The file tfbs_models.txt contains experimentally verified binding sequences for various transcription factors. For example, the binding site sequences listed under model ID "M00125" are for a TF called MCM1. These training sequences come from the Transfac database. You can find more information about the TF's used in this homework in the file tfbs_notes.txt or, for example, the Cold Spring Harbor yeast Promoter Database.
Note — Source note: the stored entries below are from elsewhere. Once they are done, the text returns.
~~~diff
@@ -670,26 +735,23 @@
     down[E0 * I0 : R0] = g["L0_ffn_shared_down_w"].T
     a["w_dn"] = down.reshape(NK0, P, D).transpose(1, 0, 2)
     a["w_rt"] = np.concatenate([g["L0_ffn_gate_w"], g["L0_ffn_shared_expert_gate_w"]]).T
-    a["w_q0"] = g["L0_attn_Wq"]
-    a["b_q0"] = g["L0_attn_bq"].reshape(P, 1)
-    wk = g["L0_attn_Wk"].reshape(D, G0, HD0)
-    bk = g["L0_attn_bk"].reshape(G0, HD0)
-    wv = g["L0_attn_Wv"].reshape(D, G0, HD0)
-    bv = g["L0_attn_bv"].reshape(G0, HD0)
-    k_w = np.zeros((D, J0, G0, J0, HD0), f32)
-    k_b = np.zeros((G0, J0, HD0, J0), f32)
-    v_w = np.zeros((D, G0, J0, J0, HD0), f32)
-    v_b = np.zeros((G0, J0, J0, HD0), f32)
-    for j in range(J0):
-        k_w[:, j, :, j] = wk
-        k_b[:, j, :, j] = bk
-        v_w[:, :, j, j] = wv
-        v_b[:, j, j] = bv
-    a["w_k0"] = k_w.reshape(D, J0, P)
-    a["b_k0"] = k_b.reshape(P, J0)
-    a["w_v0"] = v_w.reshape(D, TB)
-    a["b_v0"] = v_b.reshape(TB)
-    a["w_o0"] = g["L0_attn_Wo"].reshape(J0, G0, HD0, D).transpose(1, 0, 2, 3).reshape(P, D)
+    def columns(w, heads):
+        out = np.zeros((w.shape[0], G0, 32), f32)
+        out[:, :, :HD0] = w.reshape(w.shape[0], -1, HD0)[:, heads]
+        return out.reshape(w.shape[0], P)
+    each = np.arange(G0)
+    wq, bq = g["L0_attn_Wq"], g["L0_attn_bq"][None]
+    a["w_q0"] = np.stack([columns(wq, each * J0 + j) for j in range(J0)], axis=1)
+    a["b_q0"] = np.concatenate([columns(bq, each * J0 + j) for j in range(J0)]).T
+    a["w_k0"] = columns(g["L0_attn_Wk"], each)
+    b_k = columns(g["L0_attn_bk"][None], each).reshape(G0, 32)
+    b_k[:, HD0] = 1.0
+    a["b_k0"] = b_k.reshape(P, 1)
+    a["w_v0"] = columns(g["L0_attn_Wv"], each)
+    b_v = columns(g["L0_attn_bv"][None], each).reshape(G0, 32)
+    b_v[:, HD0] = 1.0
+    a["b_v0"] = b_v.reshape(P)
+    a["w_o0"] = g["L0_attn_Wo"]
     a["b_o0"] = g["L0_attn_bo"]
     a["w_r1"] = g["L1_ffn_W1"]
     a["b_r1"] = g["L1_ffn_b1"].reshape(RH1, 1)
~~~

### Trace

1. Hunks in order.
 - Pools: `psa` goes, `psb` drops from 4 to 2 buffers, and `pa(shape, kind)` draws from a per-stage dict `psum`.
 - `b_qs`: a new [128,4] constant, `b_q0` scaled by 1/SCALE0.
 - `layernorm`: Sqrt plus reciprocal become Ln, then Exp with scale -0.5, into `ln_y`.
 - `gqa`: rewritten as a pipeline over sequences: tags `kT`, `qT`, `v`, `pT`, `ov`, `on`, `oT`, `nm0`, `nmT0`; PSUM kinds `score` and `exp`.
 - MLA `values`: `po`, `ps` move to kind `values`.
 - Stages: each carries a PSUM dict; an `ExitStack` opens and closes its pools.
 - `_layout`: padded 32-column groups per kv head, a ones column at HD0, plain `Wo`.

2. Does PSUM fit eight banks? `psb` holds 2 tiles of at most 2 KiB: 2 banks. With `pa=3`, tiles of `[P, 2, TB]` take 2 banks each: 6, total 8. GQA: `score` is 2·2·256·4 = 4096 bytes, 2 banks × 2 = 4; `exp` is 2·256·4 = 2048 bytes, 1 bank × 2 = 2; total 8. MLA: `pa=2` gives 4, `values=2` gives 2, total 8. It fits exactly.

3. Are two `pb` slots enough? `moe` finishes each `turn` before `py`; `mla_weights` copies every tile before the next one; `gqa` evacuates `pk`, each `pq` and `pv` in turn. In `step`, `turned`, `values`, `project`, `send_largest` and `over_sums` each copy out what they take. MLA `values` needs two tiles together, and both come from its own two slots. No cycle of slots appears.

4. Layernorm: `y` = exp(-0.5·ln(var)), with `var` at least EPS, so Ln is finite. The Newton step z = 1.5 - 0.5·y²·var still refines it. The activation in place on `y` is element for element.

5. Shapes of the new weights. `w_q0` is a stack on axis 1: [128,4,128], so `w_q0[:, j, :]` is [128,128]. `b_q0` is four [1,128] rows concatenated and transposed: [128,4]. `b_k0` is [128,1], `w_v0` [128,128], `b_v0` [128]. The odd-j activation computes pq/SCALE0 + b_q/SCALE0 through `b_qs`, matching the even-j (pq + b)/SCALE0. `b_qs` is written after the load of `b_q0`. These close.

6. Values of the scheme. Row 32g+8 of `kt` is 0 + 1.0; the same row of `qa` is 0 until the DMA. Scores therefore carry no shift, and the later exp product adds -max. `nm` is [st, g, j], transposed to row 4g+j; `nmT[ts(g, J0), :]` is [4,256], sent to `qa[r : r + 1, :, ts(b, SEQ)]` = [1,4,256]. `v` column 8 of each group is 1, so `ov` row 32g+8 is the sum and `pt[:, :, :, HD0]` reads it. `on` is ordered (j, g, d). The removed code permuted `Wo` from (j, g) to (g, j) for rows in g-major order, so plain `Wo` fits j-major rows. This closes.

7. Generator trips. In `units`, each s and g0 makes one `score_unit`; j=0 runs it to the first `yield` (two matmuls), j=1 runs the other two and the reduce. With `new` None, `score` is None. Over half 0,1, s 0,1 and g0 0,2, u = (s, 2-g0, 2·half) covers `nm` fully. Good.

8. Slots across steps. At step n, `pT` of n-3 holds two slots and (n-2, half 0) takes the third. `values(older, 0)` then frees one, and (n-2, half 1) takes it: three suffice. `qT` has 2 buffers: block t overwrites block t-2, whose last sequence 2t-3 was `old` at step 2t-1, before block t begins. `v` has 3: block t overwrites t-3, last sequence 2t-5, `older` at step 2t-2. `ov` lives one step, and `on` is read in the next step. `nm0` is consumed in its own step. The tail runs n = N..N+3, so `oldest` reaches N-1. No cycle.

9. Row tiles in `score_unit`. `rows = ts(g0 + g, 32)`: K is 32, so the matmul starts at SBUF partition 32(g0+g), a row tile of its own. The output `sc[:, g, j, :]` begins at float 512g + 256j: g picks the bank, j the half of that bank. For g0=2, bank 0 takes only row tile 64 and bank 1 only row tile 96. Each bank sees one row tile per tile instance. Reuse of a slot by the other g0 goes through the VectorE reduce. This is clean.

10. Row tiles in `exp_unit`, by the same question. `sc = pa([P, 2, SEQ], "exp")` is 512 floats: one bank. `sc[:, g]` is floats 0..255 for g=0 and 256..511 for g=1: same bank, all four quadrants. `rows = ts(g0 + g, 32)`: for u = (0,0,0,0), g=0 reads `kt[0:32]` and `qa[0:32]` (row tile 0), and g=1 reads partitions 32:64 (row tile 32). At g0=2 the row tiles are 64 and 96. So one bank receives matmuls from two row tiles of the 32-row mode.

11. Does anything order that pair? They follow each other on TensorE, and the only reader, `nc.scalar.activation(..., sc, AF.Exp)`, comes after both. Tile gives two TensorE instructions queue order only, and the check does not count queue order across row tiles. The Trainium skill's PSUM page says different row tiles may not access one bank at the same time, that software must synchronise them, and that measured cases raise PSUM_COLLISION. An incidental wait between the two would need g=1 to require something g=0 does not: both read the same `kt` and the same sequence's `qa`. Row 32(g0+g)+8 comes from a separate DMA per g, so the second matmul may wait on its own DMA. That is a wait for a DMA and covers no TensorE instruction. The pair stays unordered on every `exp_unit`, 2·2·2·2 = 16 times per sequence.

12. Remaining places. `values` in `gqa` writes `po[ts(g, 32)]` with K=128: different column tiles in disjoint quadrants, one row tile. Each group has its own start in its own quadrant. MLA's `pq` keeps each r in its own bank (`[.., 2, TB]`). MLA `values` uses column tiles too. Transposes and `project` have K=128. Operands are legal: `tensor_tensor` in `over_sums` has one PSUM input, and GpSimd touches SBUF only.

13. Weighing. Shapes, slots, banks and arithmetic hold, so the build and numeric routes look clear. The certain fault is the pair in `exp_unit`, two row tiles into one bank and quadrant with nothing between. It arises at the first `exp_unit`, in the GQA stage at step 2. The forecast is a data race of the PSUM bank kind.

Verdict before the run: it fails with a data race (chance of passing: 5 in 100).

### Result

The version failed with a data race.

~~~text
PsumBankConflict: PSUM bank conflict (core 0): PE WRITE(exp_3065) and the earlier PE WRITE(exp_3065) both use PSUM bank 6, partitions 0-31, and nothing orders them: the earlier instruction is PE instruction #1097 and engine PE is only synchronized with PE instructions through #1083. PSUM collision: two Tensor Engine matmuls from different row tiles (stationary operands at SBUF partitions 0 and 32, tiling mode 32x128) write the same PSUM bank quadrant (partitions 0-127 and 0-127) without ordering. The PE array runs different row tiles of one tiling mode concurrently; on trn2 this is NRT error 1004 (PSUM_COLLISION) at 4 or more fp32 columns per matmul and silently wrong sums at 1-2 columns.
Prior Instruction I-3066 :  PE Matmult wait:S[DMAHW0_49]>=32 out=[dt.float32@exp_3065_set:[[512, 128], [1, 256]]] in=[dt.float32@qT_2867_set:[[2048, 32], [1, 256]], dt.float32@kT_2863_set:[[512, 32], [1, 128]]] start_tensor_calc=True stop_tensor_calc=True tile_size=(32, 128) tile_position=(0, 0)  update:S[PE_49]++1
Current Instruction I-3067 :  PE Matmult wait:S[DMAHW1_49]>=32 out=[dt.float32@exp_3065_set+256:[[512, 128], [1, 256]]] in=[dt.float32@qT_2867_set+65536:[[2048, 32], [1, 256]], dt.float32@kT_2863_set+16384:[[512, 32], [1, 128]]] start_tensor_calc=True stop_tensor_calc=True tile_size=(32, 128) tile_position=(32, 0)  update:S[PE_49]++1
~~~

Also compute the PSSMs for the following TFBS motifs: M0031, M00197, and M00754. For the second two examples, there are no sequences or not many sequences for training data, so use the frequency matrices given in tfbs_notes.txt to estimate probabilities. For these examples, you just need to submit the final PSSMs.
Repeat using the PSSM for M00197 on the 5' UTR for ORF YFL014W, and submit plots of window scores and location of highest scoring hit(s).
There are more sophisticated ways of estimating p-values for these models, especially since we want to concentrate on the tail of the distribution. See the discussion of p-values for TFBS models from Nir Friedman's lab for a good overview.
Supplementary information:
A more difficult problem than the one we deal with in this homework is the problem of discovering new (putative) TFBSs by computational means. If you would like to try out motif discovery program, look at Jim Kent's improbizer program. First select improbizer from the web page. Then paste some subset of the 5' UTRs (in fasta format) -- it will work best if you already have reason to believe that the sequences might share regulatory elements, maybe based on your searches with the four PSSMs in the homework. The web-based version of Improbizer does not process all data in huge files, so limit to a few 100 sequences at most. Read the Information about Improbizer and then start with the following options: set "Number of motifs to find" to 1, "Maximum Occurrences per sequence" to 1, "Initial motif size" to the length of one of our PSSMs, and "Restrain Expansionist tendencies" to 1.0. Click "Submit". Improbizer will now try to discover a motif that is over-represented in the data sequences that you submitted. Improbizer is designed to discover the motif in unaligned sequences, even if the motif occurs a variable number of times and places -- you can experiment with different options. The algorithmic approach used is an example of expectation maximization (EM) -- we'll talk more about EM later in the course.
Improbizer returns the motif it discovers in the data as described by a weight matrix. Below the table describing the motif, the output shows the actual motifs found in the data you pasted in (the part of it that Improbizer processed at least). The location of the motif is shown in upper case. The number in the left column is the score. This is the log likelihood ratio, the same notion of score defined above. However, it should be noted that Improbizer is a bit smarter about the null model than we might have been above. It does not just assume that all bases are equally likely, but rather estimates their frequencies from the data you provide. P(b|Mnull) is defined using these estimated frequencies. It can also use a higher order Markov model as the null model (see pages 46-51 of the text) and estimate a null model from a separate data file.